Notes for next year:
- Plant twice as many pickling cucumbers as slicers
- Plant 1/3 Cherry and Pear tomatoes, and the rest in Early Girl and Romas
- It is fine if carrots are a bit patchy. Water a lot in the spring. Carrot tapes are dumb
- Cut the flower off of the garlic for bigger bulbs. Plant Saskatchewan Garlic in Oct.
- Small pumpkins are best
- Zucchini will do fine with half sun
- Planting beets next to peas gives beets room to grow when peas come out
- Buy dense mesh for the cabbage moths and pin it in lots of places
- Plant more Romain at the end of June and in the second week of August
Today is Mike and I's anniversary - we've been married 17 years.
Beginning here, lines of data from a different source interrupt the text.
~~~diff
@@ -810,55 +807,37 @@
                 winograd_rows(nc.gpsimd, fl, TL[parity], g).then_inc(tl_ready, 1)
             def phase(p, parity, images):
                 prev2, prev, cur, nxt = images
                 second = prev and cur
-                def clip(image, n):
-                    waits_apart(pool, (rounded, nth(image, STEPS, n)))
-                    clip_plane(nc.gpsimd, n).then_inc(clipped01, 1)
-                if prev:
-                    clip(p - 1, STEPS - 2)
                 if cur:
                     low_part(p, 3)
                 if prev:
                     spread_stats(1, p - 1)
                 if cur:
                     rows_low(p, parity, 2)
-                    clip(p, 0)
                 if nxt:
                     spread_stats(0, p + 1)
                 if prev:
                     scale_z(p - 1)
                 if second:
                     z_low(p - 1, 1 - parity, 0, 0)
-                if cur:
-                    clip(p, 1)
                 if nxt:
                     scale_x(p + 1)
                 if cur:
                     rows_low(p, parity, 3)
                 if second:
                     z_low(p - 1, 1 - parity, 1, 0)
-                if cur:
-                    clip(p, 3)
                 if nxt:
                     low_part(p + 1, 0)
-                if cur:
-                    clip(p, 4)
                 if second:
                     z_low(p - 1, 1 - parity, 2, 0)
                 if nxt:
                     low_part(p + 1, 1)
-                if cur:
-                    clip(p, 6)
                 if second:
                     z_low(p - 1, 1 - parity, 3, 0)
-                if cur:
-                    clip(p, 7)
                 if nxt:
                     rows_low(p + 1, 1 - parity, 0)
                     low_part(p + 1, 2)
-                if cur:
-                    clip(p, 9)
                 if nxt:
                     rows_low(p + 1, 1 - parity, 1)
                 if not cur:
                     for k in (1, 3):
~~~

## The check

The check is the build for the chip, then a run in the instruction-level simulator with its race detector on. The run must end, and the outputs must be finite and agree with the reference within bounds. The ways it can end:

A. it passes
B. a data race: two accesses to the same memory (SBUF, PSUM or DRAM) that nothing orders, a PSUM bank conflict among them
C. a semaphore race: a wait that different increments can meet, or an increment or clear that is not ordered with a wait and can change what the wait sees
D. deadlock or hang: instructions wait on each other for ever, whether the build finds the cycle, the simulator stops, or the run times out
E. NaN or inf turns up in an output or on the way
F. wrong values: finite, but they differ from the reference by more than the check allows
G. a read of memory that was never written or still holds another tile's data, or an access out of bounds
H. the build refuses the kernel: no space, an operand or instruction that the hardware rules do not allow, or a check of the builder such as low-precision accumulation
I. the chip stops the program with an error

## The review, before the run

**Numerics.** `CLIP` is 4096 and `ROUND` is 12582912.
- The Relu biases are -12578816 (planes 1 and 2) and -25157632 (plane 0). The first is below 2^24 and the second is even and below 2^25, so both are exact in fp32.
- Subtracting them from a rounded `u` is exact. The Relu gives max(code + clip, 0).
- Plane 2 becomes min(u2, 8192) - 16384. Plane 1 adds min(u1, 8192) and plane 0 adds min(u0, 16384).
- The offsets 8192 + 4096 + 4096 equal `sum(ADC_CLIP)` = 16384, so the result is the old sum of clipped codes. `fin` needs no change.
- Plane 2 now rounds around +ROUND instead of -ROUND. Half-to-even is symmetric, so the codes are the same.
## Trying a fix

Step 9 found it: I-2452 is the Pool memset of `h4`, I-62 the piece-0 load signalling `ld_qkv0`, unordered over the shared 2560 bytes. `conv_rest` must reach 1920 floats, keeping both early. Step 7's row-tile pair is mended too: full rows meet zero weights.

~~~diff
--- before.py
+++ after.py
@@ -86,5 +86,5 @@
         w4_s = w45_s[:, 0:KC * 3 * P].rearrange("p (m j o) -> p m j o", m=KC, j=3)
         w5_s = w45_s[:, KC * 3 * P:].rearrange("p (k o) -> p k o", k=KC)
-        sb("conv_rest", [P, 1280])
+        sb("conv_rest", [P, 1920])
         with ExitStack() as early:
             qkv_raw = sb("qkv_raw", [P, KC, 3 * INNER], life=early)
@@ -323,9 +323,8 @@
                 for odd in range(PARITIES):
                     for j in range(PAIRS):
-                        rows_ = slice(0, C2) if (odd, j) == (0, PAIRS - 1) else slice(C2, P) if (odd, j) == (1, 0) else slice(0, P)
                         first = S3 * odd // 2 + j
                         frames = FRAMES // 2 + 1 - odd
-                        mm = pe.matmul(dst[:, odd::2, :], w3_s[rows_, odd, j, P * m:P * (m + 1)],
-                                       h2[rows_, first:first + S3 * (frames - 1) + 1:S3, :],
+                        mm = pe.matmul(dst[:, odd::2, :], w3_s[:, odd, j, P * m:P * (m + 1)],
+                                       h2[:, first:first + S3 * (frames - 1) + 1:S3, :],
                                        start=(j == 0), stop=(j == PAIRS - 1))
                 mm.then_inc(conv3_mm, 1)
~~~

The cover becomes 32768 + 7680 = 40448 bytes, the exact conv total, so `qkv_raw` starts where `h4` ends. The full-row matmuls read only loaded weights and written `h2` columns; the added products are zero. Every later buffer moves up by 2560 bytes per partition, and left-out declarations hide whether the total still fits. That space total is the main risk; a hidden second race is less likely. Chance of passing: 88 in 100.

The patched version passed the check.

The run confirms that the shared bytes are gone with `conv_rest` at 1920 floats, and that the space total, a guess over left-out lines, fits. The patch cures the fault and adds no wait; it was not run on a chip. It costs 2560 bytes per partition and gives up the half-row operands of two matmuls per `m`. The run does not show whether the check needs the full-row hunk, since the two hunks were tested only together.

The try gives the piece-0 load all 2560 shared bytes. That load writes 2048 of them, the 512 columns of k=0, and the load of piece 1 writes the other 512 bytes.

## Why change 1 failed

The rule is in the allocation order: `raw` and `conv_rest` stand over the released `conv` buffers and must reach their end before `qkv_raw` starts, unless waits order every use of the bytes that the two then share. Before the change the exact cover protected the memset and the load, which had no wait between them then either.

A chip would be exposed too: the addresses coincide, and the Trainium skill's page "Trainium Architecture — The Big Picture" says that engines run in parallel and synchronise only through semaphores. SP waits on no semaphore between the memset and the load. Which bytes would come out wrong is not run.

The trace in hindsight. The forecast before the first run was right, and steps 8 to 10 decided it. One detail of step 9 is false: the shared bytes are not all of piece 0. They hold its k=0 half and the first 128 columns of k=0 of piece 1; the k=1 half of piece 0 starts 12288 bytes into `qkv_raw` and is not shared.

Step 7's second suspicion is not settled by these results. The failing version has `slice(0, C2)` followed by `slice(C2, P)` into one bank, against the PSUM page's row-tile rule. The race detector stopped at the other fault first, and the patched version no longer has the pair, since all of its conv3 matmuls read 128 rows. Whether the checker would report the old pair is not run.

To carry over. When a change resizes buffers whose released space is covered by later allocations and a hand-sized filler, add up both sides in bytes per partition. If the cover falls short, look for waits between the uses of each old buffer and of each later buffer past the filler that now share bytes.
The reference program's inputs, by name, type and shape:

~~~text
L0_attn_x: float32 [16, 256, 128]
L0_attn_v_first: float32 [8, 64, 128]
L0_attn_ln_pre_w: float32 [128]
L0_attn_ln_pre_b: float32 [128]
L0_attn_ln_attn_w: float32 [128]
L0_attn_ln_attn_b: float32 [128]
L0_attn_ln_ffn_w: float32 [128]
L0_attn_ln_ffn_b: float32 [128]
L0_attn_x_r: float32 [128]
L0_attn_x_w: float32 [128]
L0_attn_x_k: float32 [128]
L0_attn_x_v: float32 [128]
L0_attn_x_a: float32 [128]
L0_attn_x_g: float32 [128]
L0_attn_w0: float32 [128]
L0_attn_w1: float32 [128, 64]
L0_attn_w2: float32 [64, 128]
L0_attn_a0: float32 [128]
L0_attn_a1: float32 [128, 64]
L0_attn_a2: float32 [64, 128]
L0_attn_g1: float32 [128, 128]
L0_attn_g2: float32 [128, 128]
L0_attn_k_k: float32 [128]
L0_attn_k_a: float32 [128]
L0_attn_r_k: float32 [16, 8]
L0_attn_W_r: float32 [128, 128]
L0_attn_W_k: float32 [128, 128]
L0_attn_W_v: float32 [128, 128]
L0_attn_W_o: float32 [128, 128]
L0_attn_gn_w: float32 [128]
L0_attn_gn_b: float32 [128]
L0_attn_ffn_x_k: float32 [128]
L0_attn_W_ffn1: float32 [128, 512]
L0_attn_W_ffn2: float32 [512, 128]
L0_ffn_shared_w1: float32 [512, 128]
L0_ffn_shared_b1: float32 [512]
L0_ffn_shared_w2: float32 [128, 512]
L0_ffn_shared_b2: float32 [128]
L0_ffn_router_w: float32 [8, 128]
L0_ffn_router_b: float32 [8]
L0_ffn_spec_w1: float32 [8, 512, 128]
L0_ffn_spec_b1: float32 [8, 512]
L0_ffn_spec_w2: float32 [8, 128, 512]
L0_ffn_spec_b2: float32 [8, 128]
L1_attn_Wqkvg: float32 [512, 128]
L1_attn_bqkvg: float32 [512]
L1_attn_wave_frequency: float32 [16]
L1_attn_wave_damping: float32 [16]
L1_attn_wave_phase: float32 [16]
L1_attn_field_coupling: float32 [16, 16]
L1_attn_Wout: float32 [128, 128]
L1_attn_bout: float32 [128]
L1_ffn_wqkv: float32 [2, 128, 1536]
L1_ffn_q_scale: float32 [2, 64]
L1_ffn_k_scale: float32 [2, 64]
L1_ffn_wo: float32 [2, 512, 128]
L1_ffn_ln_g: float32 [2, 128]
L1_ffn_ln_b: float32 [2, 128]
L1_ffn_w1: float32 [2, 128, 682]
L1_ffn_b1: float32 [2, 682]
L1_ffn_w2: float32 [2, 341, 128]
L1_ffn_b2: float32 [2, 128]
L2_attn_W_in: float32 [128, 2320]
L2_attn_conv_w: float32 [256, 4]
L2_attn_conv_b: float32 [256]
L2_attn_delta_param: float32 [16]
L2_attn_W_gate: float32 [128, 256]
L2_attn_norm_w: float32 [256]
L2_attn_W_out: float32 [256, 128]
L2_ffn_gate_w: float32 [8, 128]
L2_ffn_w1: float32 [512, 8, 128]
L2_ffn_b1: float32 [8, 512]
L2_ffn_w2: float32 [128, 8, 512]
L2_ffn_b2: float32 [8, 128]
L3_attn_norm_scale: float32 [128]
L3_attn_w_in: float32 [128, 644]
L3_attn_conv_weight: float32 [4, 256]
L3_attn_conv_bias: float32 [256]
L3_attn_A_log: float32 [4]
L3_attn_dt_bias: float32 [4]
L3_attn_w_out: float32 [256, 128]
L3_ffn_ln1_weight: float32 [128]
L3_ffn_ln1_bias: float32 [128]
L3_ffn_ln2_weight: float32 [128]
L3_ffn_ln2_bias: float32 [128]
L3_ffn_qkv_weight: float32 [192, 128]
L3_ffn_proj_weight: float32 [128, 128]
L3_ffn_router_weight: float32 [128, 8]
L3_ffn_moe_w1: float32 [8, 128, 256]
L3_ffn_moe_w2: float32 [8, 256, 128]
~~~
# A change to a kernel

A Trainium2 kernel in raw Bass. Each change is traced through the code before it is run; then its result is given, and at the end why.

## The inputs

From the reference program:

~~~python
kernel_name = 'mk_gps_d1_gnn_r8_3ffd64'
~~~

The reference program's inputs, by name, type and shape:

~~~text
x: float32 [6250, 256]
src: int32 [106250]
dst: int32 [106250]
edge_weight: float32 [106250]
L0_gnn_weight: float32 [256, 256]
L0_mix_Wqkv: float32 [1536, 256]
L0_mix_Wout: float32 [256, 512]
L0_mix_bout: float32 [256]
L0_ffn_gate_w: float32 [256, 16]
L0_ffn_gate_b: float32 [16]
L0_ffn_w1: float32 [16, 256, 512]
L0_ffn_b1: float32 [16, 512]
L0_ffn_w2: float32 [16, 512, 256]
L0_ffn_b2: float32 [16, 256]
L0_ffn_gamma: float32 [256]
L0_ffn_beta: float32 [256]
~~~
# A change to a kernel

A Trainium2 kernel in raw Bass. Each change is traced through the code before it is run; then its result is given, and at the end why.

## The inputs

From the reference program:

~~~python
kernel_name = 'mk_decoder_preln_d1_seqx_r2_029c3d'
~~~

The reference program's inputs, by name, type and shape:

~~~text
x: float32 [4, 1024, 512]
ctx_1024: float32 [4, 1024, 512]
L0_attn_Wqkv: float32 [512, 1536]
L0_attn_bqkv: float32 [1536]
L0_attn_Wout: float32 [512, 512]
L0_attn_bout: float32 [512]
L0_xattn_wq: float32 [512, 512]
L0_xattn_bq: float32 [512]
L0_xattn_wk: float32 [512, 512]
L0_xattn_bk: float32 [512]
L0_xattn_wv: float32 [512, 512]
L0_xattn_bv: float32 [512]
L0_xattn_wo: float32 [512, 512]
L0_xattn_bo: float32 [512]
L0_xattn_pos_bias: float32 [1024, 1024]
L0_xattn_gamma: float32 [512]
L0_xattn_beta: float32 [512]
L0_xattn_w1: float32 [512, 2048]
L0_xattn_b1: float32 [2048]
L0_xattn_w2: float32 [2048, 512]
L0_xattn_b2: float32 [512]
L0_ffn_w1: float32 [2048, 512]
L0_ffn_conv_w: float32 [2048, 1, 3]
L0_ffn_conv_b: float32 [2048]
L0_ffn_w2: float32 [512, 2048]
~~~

I can remember how excited we were to have a "garden feast" a week before the wedding out of our second garden at 518 Albert Ave. It was small potatoes, dill weed, and beans. I can so easily put that to shame now, but the lessons I learned planting those first gardens only get refined over the years of gardening and marriage. They are simple things, like tending to little issues means you don't have disasters, or when there is a disaster, hard work and focusing on the positive helps you pull together to get it solved. Like my garden, my marriage can do so much more now that we have more expertise and experience, but it still has issues that set things back. After hail on the garden this week and the failure to order windows, I am reminded that focusing on the harvest you do get helps you to keep loving your garden.